Exercise material:
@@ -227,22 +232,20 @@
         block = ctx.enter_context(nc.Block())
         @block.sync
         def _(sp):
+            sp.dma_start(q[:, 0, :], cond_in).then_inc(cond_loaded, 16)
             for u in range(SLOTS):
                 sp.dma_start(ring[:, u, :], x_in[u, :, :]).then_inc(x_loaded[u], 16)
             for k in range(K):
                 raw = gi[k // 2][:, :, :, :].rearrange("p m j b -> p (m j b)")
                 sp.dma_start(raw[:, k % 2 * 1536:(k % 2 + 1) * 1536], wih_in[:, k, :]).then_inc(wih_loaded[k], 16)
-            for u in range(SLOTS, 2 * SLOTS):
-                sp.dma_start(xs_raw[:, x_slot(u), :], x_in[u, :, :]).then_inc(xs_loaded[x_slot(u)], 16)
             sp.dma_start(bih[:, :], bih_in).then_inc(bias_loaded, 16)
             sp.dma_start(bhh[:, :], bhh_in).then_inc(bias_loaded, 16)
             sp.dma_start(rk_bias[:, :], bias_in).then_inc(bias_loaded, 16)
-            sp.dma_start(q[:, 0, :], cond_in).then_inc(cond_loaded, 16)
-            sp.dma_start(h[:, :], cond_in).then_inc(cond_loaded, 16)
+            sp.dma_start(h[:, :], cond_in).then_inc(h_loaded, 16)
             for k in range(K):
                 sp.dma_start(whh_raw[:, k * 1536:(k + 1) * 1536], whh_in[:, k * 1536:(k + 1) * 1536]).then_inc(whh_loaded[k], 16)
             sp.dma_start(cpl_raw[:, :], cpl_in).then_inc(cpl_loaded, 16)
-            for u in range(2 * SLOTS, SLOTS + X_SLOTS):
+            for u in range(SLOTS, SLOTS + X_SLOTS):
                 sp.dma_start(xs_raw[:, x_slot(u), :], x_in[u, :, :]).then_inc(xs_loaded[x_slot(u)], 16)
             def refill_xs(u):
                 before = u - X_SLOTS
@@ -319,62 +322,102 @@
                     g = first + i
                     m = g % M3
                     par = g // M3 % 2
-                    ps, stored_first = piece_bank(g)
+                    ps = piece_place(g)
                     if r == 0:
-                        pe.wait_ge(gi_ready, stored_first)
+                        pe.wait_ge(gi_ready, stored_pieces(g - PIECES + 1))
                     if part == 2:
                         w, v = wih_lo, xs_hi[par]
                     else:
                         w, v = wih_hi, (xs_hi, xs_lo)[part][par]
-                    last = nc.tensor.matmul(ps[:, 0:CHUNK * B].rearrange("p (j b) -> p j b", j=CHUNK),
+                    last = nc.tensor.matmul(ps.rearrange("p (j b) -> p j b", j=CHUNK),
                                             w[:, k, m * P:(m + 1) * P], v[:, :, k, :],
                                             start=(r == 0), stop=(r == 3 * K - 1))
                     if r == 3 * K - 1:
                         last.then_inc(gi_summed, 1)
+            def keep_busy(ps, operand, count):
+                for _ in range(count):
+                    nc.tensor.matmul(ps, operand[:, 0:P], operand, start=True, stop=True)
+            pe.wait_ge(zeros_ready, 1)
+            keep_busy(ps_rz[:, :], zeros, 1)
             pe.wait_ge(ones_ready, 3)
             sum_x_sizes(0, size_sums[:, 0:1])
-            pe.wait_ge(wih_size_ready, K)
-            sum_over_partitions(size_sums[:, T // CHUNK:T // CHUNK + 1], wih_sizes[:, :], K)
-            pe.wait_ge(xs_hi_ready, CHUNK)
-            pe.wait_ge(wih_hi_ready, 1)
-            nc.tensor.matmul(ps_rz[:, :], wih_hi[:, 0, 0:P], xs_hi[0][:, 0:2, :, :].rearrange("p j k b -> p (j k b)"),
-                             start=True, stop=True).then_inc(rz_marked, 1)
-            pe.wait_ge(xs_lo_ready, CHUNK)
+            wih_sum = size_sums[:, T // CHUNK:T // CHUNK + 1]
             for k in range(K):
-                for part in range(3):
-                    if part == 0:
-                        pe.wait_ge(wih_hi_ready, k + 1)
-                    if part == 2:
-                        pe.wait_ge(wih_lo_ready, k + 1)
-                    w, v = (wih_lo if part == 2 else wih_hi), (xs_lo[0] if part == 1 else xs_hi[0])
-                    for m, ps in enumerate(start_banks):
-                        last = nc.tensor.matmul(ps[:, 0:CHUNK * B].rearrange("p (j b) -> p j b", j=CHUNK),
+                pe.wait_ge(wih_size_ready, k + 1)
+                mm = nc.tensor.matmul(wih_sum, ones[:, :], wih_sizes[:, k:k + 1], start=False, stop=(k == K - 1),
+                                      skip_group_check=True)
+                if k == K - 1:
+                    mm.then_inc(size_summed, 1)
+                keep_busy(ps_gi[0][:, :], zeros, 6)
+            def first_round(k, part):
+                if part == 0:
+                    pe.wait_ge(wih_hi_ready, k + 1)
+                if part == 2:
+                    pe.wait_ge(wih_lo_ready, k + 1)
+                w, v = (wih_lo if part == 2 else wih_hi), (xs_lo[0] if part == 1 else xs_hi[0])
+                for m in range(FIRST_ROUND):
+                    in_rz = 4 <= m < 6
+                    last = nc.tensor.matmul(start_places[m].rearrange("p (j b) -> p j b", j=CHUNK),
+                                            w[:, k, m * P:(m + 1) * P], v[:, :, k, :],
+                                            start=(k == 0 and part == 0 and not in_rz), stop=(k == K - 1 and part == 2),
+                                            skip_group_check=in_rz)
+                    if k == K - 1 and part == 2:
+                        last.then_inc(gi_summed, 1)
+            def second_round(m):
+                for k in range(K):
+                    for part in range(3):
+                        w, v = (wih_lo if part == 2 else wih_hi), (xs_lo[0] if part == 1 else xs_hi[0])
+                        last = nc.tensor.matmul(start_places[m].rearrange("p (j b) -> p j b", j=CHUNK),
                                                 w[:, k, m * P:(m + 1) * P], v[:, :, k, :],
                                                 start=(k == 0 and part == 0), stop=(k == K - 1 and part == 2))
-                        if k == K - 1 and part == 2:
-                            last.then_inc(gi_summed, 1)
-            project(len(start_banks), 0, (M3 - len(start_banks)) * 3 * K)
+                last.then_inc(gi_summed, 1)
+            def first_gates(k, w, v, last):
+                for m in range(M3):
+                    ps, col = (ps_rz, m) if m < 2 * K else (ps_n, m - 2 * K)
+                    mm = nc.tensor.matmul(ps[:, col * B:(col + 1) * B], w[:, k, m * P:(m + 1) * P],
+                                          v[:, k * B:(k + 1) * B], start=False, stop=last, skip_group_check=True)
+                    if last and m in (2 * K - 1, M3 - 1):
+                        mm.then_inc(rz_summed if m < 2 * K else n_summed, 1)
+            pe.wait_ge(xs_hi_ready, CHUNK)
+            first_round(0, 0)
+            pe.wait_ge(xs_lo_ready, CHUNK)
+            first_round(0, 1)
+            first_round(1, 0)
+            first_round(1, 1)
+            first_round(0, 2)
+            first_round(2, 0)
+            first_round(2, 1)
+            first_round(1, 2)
---
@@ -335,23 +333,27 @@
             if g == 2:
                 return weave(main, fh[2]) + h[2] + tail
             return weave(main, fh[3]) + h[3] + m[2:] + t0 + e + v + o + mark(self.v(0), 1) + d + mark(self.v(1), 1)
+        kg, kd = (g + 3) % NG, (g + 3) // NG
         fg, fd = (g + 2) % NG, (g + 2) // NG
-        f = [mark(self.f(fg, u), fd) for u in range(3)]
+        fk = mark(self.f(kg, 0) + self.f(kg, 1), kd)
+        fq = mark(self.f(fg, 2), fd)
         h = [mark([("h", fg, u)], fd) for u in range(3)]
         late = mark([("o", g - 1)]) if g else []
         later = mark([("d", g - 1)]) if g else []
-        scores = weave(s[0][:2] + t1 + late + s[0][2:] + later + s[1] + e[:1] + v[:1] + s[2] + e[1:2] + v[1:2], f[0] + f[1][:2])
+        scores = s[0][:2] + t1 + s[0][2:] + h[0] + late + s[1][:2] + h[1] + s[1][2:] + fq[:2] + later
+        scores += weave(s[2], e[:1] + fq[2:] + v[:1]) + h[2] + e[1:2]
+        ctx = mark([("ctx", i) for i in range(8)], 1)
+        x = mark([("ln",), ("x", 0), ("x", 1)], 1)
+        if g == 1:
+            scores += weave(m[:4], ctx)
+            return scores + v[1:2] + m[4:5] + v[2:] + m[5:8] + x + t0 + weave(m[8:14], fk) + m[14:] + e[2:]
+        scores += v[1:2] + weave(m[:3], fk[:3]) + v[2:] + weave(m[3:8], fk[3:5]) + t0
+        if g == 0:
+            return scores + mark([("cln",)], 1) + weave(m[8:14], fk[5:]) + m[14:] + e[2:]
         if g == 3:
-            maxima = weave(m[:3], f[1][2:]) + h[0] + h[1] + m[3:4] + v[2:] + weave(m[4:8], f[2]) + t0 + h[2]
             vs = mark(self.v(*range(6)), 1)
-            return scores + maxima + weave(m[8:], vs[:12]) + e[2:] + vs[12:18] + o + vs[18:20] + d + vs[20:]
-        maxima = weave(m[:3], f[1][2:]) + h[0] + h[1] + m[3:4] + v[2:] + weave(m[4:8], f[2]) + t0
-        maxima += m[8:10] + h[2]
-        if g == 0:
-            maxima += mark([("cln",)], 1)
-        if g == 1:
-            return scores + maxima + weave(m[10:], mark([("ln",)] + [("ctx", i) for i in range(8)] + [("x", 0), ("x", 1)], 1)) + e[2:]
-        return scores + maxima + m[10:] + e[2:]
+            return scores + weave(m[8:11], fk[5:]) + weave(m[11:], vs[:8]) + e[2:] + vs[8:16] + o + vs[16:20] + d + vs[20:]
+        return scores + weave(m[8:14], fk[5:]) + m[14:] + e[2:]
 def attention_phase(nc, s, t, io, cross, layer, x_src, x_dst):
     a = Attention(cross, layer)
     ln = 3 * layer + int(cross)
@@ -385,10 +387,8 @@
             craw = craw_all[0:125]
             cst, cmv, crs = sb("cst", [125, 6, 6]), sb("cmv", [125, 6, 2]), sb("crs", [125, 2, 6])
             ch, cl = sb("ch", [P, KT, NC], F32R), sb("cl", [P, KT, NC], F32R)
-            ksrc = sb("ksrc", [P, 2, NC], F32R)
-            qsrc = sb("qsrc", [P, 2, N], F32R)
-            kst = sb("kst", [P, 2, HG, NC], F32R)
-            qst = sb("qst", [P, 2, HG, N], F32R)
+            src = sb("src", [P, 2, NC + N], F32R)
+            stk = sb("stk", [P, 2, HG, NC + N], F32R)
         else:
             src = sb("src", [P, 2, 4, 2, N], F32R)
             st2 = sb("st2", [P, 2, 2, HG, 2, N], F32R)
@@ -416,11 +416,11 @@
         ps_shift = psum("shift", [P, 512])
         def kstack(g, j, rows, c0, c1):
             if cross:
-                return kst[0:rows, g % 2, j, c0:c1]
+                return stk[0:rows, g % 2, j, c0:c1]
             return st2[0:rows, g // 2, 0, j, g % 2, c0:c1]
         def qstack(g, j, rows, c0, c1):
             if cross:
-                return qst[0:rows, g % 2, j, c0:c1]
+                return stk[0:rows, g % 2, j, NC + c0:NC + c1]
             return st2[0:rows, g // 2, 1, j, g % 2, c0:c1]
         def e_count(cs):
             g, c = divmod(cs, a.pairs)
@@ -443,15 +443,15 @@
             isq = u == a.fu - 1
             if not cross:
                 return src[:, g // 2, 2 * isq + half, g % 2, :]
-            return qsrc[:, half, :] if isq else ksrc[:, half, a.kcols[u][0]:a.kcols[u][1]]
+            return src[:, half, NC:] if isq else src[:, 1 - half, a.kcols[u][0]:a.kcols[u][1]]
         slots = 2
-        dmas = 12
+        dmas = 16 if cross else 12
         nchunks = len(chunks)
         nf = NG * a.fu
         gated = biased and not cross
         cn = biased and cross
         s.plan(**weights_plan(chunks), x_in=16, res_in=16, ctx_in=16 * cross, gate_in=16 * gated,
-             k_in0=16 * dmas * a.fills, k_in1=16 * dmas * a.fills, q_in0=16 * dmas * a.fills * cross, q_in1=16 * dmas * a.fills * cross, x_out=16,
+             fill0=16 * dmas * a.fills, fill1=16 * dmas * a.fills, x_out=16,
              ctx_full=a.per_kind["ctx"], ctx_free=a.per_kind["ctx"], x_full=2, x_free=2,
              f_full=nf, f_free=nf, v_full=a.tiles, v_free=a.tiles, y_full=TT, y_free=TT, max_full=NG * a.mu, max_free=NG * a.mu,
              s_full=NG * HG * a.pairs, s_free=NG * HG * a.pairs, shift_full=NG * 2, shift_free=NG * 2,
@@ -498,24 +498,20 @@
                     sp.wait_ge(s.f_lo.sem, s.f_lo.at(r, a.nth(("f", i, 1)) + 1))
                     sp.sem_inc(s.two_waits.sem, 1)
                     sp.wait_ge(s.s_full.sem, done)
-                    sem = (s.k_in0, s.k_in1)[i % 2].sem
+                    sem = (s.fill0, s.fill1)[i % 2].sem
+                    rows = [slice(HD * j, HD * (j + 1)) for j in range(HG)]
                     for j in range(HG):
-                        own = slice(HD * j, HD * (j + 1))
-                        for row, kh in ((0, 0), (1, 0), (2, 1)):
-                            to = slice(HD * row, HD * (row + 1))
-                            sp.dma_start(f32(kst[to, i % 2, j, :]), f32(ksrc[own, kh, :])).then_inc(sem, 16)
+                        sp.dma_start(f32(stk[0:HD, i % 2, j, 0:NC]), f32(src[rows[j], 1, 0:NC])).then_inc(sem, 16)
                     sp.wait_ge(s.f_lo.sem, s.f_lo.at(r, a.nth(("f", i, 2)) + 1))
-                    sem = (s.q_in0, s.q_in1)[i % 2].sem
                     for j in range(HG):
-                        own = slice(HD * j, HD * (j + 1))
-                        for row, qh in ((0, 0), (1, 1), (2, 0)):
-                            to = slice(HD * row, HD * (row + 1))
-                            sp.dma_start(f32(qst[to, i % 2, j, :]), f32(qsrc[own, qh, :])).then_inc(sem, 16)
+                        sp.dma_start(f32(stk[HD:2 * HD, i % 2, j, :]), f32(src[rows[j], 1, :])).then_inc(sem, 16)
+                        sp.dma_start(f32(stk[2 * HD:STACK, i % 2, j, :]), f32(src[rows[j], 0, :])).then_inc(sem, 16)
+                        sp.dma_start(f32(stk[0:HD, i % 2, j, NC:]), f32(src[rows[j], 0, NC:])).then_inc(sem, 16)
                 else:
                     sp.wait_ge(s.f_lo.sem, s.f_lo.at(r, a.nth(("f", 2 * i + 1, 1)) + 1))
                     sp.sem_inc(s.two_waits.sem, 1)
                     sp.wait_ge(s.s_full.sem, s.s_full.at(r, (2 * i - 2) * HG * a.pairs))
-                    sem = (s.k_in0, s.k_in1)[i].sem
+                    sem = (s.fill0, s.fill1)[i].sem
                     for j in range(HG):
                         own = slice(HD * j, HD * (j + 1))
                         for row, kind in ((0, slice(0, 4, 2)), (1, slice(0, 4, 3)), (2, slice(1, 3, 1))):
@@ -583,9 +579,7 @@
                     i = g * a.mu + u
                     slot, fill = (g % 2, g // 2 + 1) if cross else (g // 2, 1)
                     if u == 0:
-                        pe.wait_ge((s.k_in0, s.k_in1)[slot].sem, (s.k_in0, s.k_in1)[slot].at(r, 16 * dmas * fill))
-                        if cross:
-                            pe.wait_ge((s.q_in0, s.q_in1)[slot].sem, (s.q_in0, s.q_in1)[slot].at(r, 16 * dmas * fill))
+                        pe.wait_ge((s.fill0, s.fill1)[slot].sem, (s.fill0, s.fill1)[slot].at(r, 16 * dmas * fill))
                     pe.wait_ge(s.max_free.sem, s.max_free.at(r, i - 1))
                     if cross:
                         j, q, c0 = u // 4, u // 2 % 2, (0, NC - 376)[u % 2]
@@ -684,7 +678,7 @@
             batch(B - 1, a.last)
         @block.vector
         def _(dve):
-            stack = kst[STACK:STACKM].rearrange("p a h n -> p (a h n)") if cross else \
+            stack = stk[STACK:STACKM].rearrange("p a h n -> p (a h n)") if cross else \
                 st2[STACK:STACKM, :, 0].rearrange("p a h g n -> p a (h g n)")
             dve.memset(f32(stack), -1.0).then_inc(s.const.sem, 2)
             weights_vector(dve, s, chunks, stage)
---
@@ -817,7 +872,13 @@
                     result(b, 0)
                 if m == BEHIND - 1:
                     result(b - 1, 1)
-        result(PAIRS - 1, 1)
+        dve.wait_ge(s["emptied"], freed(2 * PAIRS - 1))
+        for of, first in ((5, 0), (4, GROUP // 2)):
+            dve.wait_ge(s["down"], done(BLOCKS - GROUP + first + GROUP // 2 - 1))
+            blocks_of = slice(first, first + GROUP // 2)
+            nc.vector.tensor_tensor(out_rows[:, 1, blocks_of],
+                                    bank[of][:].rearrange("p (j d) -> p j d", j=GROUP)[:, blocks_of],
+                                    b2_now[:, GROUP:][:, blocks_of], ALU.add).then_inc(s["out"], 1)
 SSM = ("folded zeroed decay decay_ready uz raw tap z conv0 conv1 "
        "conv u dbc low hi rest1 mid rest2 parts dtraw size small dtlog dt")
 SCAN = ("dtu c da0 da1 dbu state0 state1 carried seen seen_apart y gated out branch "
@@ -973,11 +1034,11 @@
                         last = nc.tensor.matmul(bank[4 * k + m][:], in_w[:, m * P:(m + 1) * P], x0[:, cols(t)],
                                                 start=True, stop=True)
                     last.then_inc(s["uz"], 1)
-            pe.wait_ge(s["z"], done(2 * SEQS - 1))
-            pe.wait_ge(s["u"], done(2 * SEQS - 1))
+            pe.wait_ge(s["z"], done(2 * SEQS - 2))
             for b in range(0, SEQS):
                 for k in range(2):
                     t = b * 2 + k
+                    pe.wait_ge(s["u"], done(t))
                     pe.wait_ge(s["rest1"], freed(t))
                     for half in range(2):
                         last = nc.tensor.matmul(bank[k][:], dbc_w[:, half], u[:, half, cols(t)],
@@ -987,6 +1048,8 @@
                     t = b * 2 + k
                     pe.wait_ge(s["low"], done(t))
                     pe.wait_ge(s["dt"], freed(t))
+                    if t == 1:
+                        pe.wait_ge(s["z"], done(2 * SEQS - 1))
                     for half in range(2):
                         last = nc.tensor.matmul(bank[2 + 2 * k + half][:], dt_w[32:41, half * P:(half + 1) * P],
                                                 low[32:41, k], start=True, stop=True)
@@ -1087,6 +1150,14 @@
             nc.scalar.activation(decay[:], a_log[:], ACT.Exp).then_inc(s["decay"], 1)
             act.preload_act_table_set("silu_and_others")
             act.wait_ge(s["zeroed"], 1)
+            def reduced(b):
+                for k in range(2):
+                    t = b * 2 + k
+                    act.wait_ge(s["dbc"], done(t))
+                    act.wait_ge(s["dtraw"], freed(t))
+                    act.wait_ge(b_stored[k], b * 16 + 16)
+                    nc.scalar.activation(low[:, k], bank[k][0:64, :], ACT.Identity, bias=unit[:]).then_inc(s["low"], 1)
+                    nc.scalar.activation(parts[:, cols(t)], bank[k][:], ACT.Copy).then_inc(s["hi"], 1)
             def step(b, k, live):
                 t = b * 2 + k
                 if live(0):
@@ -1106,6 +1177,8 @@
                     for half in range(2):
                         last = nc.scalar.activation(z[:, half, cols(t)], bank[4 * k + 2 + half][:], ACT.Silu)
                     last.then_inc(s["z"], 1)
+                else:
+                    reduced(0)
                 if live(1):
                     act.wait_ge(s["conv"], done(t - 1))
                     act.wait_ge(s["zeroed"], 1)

What is required: Copy exactly the stretch of data above from the line with "-227,22 +232,20 @@" through the line with "sp.dma_start(cpl_raw[:, :], cpl_in).then_inc(cpl_loaded, 16)", and omit all other lines.

Answer for this exercise:
@@ -227,22 +232,20 @@
         block = ctx.enter_context(nc.Block())
         @block.sync
         def _(sp):
+            sp.dma_start(q[:, 0, :], cond_in).then_inc(cond_loaded, 16)
             for u in range(SLOTS):
                 sp.dma_start(ring[:, u, :], x_in[u, :, :]).then_inc(x_loaded[u], 16)
             for k in range(K):
                 raw = gi[k // 2][:, :, :, :].rearrange("p m j b -> p (m j b)")
                 sp.dma_start(raw[:, k % 2 * 1536:(k % 2 + 1) * 1536], wih_in[:, k, :]).then_inc(wih_loaded[k], 16)
-            for u in range(SLOTS, 2 * SLOTS):
-                sp.dma_start(xs_raw[:, x_slot(u), :], x_in[u, :, :]).then_inc(xs_loaded[x_slot(u)], 16)
             sp.dma_start(bih[:, :], bih_in).then_inc(bias_loaded, 16)
             sp.dma_start(bhh[:, :], bhh_in).then_inc(bias_loaded, 16)
             sp.dma_start(rk_bias[:, :], bias_in).then_inc(bias_loaded, 16)
-            sp.dma_start(q[:, 0, :], cond_in).then_inc(cond_loaded, 16)
-            sp.dma_start(h[:, :], cond_in).then_inc(cond_loaded, 16)
+            sp.dma_start(h[:, :], cond_in).then_inc(h_loaded, 16)
             for k in range(K):
                 sp.dma_start(whh_raw[:, k * 1536:(k + 1) * 1536], whh_in[:, k * 1536:(k + 1) * 1536]).then_inc(whh_loaded[k], 16)
             sp.dma_start(cpl_raw[:, :], cpl_in).then_inc(cpl_loaded, 16)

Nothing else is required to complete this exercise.